REQUIRED ACTION -
Search the records for the word "shown" and report each line that has it.
Start of RAW DATA
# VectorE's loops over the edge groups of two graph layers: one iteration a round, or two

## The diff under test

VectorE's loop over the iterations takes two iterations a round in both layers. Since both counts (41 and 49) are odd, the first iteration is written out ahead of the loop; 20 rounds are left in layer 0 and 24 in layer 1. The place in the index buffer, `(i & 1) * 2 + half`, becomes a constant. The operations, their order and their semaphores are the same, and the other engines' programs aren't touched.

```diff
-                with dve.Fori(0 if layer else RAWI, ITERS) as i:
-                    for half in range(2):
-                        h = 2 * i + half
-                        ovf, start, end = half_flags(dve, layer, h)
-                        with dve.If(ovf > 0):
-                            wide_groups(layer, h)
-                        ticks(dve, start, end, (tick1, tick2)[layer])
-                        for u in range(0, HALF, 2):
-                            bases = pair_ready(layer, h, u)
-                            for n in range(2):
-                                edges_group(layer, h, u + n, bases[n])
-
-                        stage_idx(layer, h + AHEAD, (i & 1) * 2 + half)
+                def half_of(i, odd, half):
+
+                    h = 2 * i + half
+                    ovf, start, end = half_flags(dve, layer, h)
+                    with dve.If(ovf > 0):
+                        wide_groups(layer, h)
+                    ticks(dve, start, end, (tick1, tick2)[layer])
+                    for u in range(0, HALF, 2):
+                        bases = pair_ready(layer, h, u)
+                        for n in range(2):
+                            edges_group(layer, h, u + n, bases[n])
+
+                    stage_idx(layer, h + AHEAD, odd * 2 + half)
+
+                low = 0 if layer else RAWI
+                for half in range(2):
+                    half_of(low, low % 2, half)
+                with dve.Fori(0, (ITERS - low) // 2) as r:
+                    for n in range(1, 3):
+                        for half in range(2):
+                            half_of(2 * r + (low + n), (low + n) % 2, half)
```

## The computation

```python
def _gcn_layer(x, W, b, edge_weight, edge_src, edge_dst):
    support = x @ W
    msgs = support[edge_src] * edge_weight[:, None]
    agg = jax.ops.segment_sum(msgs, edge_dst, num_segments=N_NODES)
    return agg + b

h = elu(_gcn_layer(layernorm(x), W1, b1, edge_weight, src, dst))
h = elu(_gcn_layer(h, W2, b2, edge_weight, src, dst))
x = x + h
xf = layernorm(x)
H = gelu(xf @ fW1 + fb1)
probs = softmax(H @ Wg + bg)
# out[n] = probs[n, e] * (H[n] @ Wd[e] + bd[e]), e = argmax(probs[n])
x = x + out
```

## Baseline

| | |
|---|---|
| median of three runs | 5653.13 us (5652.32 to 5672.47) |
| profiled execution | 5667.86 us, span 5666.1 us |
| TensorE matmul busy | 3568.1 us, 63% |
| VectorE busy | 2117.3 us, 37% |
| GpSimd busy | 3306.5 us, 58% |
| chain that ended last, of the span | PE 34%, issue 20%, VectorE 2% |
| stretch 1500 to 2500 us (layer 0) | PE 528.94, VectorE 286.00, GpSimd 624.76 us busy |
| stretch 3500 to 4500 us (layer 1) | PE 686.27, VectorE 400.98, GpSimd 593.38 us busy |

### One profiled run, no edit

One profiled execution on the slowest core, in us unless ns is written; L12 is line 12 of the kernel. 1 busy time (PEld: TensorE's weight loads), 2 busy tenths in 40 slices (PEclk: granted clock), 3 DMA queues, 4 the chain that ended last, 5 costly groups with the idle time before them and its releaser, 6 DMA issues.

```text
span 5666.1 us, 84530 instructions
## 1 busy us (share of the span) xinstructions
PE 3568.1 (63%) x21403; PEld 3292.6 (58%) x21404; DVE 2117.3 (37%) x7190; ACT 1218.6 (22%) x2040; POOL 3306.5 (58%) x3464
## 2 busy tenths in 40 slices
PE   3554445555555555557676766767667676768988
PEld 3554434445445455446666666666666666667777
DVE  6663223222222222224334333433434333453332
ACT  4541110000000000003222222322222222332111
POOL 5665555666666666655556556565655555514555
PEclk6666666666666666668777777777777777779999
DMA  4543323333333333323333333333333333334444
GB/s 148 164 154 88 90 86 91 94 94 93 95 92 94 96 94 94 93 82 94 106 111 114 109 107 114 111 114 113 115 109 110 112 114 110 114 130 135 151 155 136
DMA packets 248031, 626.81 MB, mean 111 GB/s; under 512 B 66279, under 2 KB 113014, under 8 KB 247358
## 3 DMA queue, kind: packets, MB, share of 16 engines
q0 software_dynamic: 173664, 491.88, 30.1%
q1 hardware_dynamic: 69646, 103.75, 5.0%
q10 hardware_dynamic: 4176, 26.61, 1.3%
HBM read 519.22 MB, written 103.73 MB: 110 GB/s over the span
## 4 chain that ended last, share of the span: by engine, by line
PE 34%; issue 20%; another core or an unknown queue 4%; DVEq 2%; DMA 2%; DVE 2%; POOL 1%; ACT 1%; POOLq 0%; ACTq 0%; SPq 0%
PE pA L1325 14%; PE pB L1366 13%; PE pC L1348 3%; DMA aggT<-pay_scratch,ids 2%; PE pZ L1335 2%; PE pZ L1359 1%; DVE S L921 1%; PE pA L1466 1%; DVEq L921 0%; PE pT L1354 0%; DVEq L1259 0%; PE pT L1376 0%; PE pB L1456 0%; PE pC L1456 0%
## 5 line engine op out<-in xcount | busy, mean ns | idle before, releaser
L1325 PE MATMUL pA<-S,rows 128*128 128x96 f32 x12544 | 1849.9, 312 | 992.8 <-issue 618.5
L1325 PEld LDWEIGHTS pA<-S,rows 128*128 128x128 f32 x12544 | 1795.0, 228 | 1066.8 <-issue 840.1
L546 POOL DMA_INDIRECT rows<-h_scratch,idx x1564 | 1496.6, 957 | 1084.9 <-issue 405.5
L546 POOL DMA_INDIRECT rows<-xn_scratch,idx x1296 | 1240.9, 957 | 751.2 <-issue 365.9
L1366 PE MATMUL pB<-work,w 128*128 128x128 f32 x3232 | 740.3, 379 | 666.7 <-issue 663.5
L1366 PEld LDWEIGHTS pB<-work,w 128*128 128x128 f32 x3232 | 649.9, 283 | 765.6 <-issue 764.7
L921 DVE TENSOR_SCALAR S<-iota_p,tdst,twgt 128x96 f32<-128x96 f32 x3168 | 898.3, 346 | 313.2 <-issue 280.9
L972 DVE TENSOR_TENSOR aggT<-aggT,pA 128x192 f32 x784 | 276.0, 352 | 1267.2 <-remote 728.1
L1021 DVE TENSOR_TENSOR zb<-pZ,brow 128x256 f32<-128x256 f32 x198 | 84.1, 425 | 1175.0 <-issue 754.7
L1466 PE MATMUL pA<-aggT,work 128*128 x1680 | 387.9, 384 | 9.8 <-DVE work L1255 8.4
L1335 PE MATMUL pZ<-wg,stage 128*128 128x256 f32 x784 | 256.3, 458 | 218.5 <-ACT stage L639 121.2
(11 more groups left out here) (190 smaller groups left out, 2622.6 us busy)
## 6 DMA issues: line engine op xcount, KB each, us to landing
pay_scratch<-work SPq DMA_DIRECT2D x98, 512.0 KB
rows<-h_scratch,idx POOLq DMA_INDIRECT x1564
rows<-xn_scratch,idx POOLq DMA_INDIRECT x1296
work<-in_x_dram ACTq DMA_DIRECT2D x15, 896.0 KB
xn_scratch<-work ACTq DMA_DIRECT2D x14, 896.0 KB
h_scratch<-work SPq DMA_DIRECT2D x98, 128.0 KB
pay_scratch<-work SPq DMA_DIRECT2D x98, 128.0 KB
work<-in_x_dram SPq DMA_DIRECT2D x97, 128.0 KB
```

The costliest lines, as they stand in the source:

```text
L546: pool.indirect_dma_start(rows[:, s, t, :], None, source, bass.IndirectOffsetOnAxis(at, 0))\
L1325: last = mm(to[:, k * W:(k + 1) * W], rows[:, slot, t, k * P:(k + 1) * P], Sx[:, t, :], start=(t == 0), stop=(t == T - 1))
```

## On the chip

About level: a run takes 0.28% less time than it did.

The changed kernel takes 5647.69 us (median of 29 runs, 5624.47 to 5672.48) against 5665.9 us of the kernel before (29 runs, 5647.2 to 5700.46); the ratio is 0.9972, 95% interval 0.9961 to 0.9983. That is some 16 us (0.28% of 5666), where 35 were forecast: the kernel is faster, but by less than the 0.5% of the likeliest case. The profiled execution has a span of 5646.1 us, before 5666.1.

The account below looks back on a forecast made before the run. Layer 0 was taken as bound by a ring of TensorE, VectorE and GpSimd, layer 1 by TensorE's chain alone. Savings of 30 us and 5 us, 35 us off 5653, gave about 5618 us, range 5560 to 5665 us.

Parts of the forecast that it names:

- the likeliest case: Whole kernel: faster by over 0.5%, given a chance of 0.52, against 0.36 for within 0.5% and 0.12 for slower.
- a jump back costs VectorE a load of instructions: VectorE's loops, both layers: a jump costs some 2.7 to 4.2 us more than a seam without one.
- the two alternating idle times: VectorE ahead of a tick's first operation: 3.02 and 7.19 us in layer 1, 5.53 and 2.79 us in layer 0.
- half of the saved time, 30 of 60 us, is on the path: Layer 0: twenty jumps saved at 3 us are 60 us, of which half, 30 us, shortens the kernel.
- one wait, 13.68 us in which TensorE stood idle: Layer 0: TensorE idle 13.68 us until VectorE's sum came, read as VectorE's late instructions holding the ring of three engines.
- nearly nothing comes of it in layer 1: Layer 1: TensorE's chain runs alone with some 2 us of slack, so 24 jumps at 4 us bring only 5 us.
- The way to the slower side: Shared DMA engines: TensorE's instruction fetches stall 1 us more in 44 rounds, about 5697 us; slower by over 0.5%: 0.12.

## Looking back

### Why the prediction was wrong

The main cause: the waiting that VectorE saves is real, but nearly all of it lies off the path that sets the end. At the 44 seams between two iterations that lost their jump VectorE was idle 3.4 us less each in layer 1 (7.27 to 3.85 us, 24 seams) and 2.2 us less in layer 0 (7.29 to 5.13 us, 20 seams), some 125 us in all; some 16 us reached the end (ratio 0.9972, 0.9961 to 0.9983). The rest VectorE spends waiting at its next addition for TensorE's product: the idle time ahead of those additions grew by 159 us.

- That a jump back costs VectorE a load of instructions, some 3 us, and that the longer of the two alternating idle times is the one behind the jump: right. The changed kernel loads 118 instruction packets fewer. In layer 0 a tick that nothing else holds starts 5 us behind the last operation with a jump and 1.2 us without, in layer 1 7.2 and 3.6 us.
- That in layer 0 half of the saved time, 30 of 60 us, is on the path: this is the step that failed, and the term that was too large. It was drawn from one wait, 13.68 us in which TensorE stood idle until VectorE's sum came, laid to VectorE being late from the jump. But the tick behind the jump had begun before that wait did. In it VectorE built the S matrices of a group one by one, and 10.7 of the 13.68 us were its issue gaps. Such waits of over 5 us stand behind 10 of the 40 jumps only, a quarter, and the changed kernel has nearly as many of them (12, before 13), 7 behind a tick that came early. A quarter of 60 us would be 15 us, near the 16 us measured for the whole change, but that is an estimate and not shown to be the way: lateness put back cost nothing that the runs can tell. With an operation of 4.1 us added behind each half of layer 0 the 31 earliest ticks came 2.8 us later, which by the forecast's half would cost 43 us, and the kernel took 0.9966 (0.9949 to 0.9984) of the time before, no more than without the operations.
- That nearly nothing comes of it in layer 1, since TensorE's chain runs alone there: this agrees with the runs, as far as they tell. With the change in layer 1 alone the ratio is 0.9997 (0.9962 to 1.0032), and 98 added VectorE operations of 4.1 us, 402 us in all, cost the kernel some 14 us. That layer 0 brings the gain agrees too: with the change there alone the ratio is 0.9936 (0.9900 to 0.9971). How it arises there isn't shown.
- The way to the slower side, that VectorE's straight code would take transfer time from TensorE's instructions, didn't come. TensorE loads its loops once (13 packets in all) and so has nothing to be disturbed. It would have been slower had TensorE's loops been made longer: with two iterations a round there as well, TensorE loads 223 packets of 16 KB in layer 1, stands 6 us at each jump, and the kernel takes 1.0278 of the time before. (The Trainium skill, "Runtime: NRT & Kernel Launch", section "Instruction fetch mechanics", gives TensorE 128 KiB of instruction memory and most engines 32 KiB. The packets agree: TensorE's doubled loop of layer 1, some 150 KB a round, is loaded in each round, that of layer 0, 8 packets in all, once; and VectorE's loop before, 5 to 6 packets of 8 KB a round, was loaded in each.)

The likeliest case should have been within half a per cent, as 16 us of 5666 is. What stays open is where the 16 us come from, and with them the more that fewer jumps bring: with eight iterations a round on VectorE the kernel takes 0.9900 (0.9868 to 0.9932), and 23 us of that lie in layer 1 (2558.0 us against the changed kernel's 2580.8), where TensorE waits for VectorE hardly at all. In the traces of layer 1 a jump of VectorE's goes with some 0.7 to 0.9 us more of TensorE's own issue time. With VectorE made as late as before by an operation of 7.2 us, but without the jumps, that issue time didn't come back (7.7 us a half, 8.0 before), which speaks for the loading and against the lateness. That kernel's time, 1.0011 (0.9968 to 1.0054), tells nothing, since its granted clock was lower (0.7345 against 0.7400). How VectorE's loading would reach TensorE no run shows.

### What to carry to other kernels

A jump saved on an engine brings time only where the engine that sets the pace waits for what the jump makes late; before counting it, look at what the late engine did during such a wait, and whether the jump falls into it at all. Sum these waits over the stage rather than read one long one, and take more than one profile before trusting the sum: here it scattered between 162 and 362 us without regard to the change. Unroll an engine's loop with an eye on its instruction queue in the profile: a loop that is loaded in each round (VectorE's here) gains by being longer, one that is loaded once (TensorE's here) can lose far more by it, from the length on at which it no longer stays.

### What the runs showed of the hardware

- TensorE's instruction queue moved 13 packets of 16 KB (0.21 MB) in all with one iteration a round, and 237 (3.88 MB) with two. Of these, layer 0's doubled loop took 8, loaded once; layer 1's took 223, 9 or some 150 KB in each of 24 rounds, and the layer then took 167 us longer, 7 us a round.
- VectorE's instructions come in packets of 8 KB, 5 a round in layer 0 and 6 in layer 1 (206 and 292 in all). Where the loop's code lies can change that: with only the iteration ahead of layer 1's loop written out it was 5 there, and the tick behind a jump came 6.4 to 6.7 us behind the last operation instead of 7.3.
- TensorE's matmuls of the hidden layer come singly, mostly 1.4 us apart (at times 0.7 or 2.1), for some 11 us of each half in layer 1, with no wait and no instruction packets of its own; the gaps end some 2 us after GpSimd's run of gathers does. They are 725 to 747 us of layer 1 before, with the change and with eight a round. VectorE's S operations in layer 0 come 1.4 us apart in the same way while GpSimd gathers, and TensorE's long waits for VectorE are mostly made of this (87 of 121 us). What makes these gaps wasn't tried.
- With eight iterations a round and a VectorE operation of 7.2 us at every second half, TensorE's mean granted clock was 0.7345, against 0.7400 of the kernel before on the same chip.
End of RAW DATA
WORKED SOLUTION -
- That in layer 0 half of the saved time, 30 of 60 us, is on the path: this is the step that failed, and the term that was too large. It was drawn from one wait, 13.68 us in which TensorE stood idle until VectorE's sum came, laid to VectorE being late from the jump. But the tick behind the jump had begun before that wait did. In it VectorE built the S matrices of a group one by one, and 10.7 of the 13.68 us were its issue gaps. Such waits of over 5 us stand behind 10 of the 40 jumps only, a quarter, and the changed kernel has nearly as many of them (12, before 13), 7 behind a tick that came early. A quarter of 60 us would be 15 us, near the 16 us measured for the whole change, but that is an estimate and not shown to be the way: lateness put back cost nothing that the runs can tell. With an operation of 4.1 us added behind each half of layer 0 the 31 earliest ticks came 2.8 us later, which by the forecast's half would cost 43 us, and the kernel took 0.9966 (0.9949 to 0.9984) of the time before, no more than without the operations.
- That nearly nothing comes of it in layer 1, since TensorE's chain runs alone there: this agrees with the runs, as far as they tell. With the change in layer 1 alone the ratio is 0.9997 (0.9962 to 1.0032), and 98 added VectorE operations of 4.1 us, 402 us in all, cost the kernel some 14 us. That layer 0 brings the gain agrees too: with the change there alone the ratio is 0.9936 (0.9900 to 0.9971). How it arises there isn't shown.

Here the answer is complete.